Sunday, June 24, 2012

Title: Meeting the Emergency Preparedness and Disaster Response Core Competency Set One Step At a Time

Woodrow Wilson (Gaylord National Harbor)
Patricia Parker, MS, CNM, RN , Saint Joseph's Women's Hospital High Risk OB and Mother-Baby Unit, BayCare Health System, Tampa, FL

Discipline: Professional Issues (PI)

Learning Objectives:
  1. Verbalize understanding of the importance of meeting the Emergency Preparedness and Disaster Response Core Competency Set for Perinatal and Neonatal Nurses
  2. Identify the seven domains of the Emergency Preparedness Core Competencies
  3. Formulate a plan to address the core competencies at their facility, focusing on their most likely hazards first.
Submission Description:
Purpose for the program:

In the last eleven years we have seen more disasters that have impacted our healthcare system in numerous ways.  Some of these disasters have had an indirect impact with an influx of patients into the system, while others have directly affected the ability to deliver healthcare.  The lessons learned from all of this led to the very comprehensive “Emergency Preparedness and Disaster Response: Competency Based Educational Objectives for Perinatal and Neonatal Nurses”. 

Proposed change: In this age of continually evolving healthcare, our staff nurses have an overwhelming amount of information to process and learn on an on-going basis, in addition to working in a busy Women’s Hospital that performs around 7,000 births per year. Our approach to meeting these competencies is to provide hands-on training addressing one area of need at a time.
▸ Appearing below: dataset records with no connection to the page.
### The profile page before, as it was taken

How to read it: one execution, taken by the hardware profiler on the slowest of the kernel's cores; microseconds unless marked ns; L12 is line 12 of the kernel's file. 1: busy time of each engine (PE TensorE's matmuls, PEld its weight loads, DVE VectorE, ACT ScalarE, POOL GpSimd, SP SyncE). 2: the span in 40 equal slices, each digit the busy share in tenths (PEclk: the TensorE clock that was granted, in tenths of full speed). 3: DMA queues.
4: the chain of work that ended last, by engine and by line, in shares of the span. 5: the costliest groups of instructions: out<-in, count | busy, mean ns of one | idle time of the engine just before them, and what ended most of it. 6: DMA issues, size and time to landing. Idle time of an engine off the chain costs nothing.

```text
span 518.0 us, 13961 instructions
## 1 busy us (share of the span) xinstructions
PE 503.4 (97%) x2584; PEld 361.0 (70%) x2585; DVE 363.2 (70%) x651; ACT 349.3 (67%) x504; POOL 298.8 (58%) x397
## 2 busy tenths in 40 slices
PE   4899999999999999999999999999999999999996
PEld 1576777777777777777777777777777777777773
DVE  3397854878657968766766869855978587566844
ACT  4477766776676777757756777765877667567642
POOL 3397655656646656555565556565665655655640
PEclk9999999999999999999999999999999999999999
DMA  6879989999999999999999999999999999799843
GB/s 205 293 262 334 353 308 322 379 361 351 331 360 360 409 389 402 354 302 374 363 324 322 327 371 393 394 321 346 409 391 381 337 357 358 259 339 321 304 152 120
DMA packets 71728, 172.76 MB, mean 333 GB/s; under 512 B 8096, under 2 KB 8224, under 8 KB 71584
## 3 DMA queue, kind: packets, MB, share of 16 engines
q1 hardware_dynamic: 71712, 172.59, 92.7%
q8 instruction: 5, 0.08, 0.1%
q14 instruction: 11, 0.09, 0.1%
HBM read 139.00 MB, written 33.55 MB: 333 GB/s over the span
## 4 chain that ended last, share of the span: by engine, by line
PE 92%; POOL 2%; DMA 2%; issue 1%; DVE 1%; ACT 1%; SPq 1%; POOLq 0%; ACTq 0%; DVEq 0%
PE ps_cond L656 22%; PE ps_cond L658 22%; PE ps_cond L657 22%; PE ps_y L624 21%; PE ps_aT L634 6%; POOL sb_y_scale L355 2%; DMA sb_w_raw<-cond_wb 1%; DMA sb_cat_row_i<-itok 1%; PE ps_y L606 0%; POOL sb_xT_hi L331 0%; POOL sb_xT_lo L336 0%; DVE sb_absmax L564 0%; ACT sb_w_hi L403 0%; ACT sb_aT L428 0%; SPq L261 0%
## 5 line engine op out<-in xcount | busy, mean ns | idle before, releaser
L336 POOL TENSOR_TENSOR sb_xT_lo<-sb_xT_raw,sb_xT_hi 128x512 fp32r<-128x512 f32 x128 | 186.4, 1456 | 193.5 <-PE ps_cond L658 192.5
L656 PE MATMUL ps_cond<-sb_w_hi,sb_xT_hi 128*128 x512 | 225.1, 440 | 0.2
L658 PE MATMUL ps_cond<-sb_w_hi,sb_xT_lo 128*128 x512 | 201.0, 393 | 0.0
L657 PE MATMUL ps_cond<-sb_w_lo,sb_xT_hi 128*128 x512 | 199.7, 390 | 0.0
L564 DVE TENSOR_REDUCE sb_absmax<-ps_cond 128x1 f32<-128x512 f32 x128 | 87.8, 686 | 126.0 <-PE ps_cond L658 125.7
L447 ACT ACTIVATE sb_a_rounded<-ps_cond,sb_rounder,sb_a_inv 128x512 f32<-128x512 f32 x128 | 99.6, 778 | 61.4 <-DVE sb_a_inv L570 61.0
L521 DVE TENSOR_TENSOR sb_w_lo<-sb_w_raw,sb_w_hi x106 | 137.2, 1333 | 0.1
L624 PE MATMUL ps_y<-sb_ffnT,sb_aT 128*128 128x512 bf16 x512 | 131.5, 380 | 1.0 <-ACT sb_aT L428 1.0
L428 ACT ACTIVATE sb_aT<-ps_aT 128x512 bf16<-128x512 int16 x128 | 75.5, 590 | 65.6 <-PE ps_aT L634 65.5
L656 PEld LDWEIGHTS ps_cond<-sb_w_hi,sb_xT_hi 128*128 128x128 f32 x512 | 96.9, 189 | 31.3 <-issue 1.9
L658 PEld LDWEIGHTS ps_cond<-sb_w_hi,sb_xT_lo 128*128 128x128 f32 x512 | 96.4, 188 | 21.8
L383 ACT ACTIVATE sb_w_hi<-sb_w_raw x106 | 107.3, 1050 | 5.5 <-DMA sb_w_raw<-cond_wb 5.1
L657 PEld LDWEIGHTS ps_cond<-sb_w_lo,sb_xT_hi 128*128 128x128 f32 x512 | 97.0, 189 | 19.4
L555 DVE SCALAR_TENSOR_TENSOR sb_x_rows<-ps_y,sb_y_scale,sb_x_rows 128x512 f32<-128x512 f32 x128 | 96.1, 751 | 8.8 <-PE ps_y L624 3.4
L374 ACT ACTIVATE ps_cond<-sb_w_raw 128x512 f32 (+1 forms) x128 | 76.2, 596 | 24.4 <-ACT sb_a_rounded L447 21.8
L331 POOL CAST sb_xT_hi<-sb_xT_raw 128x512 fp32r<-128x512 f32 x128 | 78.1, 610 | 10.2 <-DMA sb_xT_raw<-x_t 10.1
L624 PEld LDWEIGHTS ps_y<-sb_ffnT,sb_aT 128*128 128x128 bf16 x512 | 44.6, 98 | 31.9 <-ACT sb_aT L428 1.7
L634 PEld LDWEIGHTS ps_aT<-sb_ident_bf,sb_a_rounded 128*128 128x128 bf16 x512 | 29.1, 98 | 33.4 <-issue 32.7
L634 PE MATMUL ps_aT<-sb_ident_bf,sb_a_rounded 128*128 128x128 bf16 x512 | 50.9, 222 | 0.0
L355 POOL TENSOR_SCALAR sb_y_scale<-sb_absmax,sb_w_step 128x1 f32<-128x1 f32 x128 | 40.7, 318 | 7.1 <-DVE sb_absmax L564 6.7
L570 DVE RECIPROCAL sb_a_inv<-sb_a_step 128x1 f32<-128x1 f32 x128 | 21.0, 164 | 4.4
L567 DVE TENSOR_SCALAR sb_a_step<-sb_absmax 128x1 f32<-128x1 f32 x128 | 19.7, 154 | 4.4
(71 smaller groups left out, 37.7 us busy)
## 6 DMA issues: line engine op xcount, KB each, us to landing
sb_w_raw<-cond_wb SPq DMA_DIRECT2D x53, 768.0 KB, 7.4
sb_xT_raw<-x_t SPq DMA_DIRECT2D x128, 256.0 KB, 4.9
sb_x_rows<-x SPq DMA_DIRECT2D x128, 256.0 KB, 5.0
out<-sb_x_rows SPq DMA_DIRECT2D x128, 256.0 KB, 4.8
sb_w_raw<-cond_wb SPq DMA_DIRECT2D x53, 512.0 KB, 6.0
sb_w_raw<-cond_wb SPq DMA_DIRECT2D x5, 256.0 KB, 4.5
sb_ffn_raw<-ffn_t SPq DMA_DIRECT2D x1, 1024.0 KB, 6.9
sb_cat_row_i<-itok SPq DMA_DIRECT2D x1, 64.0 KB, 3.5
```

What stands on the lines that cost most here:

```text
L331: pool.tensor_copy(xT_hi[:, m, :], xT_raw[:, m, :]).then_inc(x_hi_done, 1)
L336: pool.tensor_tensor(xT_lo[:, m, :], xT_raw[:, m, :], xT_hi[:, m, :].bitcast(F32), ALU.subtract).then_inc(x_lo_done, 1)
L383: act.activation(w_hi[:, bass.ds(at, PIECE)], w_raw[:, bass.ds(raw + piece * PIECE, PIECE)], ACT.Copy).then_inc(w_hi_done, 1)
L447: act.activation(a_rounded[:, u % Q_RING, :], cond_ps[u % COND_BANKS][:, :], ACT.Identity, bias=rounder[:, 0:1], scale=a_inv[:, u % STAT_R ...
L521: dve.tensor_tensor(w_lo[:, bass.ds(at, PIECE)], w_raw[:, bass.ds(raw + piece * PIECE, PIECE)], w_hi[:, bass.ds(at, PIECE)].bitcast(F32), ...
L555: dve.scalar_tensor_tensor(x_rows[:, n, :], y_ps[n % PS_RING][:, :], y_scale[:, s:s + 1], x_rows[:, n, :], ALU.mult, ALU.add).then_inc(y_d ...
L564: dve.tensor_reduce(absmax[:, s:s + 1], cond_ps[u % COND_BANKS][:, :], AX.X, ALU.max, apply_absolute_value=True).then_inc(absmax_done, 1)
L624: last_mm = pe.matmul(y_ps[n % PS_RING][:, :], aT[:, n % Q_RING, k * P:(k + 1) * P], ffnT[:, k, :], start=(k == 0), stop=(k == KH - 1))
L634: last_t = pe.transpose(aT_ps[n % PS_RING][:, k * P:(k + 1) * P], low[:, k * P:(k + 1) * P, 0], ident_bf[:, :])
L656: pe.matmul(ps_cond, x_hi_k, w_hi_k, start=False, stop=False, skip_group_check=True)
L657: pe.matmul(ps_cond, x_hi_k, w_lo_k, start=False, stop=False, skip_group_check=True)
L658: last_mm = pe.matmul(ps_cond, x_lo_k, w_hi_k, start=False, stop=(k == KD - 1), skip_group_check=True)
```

Implementation, outcomes and evaluation:   We started by having all clinical mother-baby team members actually wear our baby evacuation vests carrying four one-gallon water jugs to simulate what it would feel like to physically evacuate four babies, coupled with a review of our fire evacuation plan and location of emergency evacuation routes.  Six months later, we added adult evacuation using the paraslyde and had teams of two to four staff members evacuate a real person from a bed to the floor and down a flight of stairs.  This was paired with additional training on initial fire response, our Hospital Emergency Response Team, and recognizing fire compartments and when to evacuate a fire compartment.  

The feedback from team members was overwhelmingly favorable that they enjoyed being able to actually do hands-on practice for the vests and paraslyde.

Implications for nursing practice:

 We plan to address the following topics including hands on training in the next one to two years: active shooter scenario requiring lock down of the facility, recognition of chemical, biological, radiological, nuclear and explosive agents and how to respond, use of disaster supply carts that have some obstetric specific supplies on them, lecture and practice of triage system, and practice/review of caring for patients in low-tech environments.